A verbatim reproduction of the lines below, from the line containing "- Pool moves" through the line containing "For g=0 it reads", both ends included, is the whole required output.
----
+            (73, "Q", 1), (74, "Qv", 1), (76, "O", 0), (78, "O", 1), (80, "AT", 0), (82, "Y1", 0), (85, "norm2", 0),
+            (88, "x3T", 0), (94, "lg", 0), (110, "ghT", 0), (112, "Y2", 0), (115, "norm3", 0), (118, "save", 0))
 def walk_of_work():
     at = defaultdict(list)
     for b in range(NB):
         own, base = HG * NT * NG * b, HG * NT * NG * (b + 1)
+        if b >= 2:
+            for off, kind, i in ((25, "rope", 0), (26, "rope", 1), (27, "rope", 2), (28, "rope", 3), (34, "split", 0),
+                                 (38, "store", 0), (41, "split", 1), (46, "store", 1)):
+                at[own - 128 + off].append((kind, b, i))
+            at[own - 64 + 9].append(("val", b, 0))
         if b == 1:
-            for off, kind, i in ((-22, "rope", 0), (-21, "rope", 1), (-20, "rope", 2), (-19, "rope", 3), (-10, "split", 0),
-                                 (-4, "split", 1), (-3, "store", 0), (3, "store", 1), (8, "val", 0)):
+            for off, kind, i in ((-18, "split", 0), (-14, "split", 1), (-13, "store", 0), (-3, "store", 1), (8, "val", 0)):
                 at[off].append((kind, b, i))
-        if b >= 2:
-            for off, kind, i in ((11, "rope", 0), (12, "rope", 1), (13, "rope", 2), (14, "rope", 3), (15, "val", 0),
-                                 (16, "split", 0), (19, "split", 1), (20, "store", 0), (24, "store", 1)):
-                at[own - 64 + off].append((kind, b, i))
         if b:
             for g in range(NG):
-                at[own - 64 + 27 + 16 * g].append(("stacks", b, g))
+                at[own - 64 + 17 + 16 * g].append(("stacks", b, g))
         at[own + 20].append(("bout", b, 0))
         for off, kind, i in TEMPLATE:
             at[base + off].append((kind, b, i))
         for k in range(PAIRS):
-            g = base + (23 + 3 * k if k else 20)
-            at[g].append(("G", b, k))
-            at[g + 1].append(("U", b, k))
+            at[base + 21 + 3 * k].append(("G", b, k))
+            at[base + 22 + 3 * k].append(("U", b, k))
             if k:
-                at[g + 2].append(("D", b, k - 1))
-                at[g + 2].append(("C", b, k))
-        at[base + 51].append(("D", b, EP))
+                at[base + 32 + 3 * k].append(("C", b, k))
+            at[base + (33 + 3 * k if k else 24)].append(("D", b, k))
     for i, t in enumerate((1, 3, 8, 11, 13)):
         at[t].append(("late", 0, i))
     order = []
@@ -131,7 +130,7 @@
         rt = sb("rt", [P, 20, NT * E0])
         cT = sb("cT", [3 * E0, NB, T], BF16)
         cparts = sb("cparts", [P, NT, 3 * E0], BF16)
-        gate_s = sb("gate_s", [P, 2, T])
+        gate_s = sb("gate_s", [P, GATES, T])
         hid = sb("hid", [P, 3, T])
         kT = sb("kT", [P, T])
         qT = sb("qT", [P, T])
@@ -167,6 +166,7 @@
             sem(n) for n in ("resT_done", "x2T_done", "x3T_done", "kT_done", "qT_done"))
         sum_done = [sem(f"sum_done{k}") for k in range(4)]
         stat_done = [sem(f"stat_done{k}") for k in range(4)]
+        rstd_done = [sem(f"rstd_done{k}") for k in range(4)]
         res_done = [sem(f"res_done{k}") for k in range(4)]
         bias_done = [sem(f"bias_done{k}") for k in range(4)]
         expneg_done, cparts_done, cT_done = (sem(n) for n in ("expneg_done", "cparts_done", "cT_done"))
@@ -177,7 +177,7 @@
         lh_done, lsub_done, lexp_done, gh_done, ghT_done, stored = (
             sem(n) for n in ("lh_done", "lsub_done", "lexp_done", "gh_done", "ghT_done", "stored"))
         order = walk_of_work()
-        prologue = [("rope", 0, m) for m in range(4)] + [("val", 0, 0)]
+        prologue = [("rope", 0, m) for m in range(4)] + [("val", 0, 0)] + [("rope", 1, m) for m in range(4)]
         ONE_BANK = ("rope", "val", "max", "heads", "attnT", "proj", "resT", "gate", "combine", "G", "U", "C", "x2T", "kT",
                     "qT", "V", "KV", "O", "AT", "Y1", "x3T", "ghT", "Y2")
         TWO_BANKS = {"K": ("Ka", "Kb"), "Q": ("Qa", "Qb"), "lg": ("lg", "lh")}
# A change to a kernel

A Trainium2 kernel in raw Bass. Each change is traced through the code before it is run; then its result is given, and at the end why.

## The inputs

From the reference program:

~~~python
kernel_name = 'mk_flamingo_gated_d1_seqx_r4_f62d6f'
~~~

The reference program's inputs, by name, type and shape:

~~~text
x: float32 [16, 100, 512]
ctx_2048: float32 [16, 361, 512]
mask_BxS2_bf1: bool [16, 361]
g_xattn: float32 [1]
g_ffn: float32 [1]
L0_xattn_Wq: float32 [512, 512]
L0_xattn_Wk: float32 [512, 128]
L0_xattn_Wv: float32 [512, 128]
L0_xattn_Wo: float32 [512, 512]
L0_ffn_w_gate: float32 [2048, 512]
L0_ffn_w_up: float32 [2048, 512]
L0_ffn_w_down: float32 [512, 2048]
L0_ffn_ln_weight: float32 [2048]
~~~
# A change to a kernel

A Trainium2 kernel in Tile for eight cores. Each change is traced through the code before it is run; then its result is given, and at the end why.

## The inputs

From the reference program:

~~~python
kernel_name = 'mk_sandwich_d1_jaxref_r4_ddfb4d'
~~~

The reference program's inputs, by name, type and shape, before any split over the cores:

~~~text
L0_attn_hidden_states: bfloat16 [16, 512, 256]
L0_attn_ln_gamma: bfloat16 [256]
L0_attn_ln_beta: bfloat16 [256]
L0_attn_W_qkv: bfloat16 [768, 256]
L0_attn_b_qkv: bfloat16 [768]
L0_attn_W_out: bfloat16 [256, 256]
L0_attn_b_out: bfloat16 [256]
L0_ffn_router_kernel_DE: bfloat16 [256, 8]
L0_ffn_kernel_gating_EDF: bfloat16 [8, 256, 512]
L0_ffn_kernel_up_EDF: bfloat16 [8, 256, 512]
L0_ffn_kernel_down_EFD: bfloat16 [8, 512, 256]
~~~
----
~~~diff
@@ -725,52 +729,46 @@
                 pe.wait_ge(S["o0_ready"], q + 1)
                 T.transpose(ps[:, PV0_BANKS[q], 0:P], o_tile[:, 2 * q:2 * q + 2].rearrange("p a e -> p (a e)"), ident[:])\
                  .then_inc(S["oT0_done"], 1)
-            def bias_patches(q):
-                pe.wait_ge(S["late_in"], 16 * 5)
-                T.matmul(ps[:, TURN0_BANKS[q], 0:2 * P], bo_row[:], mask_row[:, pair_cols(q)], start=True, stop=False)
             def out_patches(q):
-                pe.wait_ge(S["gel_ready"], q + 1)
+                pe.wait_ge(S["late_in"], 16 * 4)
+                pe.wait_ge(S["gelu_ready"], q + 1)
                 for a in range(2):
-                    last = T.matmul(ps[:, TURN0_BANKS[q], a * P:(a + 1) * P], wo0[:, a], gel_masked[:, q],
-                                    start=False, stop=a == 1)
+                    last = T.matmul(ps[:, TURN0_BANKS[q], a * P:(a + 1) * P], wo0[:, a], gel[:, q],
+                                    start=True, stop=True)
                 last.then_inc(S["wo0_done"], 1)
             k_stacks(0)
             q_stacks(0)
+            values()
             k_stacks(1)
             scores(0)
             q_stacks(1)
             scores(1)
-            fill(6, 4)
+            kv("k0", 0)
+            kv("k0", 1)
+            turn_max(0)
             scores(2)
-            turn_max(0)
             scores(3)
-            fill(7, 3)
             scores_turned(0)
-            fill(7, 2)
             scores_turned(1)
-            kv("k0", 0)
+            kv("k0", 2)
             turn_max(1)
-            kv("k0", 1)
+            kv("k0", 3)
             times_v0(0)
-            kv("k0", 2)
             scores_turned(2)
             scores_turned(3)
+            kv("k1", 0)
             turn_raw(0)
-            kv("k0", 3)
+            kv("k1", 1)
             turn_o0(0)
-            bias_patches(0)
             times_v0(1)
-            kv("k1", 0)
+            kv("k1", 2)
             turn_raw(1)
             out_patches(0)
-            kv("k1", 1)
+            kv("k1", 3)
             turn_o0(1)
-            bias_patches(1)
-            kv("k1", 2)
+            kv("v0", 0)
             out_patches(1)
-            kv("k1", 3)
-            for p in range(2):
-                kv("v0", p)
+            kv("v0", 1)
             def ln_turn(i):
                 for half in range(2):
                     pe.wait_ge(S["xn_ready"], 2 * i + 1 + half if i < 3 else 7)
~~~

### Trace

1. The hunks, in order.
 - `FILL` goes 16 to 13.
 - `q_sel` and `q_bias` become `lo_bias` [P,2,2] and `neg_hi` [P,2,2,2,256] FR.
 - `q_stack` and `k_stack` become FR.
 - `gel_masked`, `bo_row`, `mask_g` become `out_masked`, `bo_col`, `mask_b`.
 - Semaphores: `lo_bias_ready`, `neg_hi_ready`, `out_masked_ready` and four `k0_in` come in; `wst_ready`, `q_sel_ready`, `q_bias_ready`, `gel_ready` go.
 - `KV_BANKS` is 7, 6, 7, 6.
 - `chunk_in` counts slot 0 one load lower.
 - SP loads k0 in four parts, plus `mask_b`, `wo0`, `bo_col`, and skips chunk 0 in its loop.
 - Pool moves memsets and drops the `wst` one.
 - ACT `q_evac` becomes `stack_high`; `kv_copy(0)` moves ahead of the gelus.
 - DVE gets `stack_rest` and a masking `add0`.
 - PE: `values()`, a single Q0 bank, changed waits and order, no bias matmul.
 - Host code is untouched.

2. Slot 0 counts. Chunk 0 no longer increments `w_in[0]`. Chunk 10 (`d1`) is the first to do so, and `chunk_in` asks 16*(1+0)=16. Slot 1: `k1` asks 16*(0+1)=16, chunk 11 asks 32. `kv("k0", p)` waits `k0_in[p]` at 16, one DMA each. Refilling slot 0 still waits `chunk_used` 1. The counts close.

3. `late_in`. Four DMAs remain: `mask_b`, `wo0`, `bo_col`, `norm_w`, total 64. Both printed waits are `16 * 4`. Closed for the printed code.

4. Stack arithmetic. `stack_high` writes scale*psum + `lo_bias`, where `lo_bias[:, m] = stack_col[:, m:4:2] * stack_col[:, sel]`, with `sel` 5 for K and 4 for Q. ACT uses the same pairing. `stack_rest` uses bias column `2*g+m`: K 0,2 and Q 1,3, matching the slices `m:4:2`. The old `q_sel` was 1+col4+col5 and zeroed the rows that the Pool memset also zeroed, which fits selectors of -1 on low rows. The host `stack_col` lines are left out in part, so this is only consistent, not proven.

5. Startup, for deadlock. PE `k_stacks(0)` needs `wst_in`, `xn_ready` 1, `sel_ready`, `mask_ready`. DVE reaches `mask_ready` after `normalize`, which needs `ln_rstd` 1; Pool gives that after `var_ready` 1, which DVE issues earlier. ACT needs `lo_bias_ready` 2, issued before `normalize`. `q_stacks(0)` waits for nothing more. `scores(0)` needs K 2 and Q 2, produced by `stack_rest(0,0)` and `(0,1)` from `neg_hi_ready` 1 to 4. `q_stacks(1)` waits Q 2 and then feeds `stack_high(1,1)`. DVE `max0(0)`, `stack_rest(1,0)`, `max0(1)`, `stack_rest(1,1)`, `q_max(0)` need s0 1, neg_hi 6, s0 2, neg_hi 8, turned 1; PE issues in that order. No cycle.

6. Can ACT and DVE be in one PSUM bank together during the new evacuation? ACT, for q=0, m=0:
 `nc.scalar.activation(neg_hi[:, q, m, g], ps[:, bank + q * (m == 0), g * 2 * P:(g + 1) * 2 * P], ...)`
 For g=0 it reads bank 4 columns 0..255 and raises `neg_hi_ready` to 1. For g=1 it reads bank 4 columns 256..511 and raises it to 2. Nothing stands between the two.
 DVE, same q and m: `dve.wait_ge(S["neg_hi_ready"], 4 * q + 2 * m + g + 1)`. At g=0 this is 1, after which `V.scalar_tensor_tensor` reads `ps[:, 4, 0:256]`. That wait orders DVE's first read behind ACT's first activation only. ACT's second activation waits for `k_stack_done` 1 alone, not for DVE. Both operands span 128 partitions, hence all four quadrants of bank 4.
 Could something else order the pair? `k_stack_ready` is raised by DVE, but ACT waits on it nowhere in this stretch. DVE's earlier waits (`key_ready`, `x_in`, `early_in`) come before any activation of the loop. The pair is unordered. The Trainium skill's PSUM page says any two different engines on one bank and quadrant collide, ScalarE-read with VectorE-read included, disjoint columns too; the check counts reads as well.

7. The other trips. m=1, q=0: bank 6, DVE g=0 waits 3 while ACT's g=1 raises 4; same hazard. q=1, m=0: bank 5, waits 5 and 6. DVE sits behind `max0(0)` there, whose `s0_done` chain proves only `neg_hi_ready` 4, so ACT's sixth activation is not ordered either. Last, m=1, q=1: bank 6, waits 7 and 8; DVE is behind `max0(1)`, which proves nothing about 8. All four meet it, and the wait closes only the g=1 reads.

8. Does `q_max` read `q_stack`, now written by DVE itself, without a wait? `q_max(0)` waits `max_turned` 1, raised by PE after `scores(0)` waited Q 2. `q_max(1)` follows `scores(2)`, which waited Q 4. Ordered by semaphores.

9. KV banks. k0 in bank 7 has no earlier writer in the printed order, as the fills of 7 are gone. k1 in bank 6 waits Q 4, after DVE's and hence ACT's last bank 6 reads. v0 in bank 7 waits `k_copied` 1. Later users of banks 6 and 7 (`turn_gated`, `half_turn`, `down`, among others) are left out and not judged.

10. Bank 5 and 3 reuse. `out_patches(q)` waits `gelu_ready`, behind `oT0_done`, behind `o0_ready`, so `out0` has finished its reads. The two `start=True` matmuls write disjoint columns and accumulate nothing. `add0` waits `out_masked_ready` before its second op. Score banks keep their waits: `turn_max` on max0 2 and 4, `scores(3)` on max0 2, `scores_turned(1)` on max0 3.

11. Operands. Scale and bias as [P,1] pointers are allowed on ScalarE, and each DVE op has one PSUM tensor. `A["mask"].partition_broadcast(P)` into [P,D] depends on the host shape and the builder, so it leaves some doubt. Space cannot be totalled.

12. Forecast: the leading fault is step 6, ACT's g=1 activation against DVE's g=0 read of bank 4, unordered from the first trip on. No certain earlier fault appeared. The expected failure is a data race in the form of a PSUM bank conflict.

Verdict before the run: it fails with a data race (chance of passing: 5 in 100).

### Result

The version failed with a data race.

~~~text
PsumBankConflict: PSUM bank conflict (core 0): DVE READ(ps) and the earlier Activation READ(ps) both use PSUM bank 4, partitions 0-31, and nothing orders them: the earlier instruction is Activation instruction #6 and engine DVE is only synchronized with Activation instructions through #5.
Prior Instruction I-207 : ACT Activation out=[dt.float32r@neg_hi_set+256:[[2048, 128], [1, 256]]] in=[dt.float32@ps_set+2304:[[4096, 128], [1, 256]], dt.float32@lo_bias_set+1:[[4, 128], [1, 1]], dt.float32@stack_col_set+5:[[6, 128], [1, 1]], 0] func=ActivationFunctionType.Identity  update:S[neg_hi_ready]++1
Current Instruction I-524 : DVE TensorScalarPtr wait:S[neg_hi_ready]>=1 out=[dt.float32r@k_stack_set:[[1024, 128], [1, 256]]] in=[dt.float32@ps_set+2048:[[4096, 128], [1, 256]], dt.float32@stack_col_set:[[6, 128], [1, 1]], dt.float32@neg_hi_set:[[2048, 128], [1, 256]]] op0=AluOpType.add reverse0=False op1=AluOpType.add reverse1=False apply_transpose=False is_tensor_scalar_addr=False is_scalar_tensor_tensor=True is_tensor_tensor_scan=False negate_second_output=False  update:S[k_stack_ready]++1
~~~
----
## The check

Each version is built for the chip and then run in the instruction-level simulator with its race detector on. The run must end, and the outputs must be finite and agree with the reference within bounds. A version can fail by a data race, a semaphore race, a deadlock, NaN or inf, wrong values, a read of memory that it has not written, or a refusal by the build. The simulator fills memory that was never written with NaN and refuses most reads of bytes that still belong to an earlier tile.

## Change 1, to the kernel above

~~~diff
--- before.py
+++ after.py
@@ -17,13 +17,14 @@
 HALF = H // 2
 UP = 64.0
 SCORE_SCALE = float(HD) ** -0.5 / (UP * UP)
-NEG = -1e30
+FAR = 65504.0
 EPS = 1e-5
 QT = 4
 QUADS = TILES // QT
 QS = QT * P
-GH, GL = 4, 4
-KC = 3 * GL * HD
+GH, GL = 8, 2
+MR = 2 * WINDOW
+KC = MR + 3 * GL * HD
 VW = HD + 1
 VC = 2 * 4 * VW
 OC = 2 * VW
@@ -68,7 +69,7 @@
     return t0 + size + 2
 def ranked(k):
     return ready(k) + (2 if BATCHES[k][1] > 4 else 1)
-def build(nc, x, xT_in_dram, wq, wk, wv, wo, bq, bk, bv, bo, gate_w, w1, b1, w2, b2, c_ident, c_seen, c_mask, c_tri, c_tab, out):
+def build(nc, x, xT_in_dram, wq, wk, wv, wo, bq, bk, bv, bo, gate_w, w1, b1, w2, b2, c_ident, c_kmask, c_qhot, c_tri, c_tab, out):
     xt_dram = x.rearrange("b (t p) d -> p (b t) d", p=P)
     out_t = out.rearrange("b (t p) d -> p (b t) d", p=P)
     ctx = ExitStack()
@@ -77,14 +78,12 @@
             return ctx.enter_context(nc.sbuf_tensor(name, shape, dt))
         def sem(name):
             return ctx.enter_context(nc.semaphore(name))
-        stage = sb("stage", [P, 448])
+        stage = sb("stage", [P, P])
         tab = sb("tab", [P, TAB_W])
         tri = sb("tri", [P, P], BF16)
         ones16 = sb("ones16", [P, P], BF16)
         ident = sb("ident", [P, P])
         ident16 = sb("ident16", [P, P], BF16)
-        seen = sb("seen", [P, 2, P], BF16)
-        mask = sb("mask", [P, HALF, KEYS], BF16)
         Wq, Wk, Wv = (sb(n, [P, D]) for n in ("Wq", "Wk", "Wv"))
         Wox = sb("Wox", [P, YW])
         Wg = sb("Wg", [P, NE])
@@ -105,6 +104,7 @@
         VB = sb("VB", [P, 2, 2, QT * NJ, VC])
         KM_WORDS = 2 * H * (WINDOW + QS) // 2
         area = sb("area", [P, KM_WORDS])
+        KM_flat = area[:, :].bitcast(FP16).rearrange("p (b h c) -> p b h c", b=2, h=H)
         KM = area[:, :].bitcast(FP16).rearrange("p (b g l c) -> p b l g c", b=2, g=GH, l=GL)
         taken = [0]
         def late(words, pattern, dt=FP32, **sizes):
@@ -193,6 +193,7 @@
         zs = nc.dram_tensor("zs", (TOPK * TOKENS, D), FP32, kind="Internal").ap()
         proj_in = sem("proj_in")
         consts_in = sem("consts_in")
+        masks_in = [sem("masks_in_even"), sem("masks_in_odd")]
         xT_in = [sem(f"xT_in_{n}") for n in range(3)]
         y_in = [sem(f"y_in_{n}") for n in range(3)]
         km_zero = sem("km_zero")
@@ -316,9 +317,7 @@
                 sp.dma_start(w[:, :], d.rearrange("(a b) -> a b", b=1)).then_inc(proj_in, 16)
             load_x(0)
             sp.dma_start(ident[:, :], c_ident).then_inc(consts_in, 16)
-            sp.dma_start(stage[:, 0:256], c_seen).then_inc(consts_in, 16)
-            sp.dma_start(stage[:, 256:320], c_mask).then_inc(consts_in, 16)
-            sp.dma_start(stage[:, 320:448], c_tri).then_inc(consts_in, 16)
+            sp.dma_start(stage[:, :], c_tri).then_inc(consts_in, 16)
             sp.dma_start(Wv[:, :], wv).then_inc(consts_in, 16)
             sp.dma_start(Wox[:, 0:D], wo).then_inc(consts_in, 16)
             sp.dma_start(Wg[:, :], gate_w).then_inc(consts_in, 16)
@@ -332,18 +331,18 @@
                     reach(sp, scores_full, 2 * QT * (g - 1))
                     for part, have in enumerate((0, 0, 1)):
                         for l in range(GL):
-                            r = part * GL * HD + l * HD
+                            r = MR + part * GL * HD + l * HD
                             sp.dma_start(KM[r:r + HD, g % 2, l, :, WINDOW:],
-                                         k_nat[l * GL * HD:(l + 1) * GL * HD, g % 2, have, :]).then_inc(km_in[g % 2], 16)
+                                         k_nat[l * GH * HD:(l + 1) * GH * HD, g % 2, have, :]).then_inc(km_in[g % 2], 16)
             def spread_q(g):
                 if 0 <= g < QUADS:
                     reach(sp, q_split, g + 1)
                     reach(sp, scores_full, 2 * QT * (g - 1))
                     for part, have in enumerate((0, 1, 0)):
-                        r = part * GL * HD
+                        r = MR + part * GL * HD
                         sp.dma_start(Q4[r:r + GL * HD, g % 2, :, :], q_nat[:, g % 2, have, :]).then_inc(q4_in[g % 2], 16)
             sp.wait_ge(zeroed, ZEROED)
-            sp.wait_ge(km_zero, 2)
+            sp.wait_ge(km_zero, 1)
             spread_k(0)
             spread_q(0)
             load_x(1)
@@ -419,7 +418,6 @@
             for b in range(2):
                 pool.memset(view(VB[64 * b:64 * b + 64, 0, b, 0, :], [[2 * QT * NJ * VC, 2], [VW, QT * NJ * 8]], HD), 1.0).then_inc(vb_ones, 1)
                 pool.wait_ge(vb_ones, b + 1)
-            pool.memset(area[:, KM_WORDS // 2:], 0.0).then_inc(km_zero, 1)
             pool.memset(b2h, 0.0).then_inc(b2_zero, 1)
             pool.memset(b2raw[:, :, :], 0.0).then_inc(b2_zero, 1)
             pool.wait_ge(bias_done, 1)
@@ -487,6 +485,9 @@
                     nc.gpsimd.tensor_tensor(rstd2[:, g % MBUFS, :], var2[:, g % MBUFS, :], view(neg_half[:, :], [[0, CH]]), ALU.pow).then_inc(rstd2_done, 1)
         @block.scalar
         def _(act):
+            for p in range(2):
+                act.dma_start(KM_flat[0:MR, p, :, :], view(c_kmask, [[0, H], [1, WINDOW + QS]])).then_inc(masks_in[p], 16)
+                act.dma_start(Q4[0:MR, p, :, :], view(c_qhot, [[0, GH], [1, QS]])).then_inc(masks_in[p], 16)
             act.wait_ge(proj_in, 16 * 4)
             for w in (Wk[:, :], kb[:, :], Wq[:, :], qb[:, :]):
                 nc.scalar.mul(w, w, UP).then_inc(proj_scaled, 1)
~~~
----
EXERCISE RESPONSE:
 - Pool moves memsets and drops the `wst` one.
 - ACT `q_evac` becomes `stack_high`; `kv_copy(0)` moves ahead of the gelus.
 - DVE gets `stack_rest` and a masking `add0`.
 - PE: `values()`, a single Q0 bank, changed waits and order, no bias matmul.
 - Host code is untouched.

2. Slot 0 counts. Chunk 0 no longer increments `w_in[0]`. Chunk 10 (`d1`) is the first to do so, and `chunk_in` asks 16*(1+0)=16. Slot 1: `k1` asks 16*(0+1)=16, chunk 11 asks 32. `kv("k0", p)` waits `k0_in[p]` at 16, one DMA each. Refilling slot 0 still waits `chunk_used` 1. The counts close.

3. `late_in`. Four DMAs remain: `mask_b`, `wo0`, `bo_col`, `norm_w`, total 64. Both printed waits are `16 * 4`. Closed for the printed code.

4. Stack arithmetic. `stack_high` writes scale*psum + `lo_bias`, where `lo_bias[:, m] = stack_col[:, m:4:2] * stack_col[:, sel]`, with `sel` 5 for K and 4 for Q. ACT uses the same pairing. `stack_rest` uses bias column `2*g+m`: K 0,2 and Q 1,3, matching the slices `m:4:2`. The old `q_sel` was 1+col4+col5 and zeroed the rows that the Pool memset also zeroed, which fits selectors of -1 on low rows. The host `stack_col` lines are left out in part, so this is only consistent, not proven.

5. Startup, for deadlock. PE `k_stacks(0)` needs `wst_in`, `xn_ready` 1, `sel_ready`, `mask_ready`. DVE reaches `mask_ready` after `normalize`, which needs `ln_rstd` 1; Pool gives that after `var_ready` 1, which DVE issues earlier. ACT needs `lo_bias_ready` 2, issued before `normalize`. `q_stacks(0)` waits for nothing more. `scores(0)` needs K 2 and Q 2, produced by `stack_rest(0,0)` and `(0,1)` from `neg_hi_ready` 1 to 4. `q_stacks(1)` waits Q 2 and then feeds `stack_high(1,1)`. DVE `max0(0)`, `stack_rest(1,0)`, `max0(1)`, `stack_rest(1,1)`, `q_max(0)` need s0 1, neg_hi 6, s0 2, neg_hi 8, turned 1; PE issues in that order. No cycle.

6. Can ACT and DVE be in one PSUM bank together during the new evacuation? ACT, for q=0, m=0:
 `nc.scalar.activation(neg_hi[:, q, m, g], ps[:, bank + q * (m == 0), g * 2 * P:(g + 1) * 2 * P], ...)`
 For g=0 it reads bank 4 columns 0..255 and raises `neg_hi_ready` to 1. For g=1 it reads bank 4 columns 256..511 and raises it to 2. Nothing stands between the two.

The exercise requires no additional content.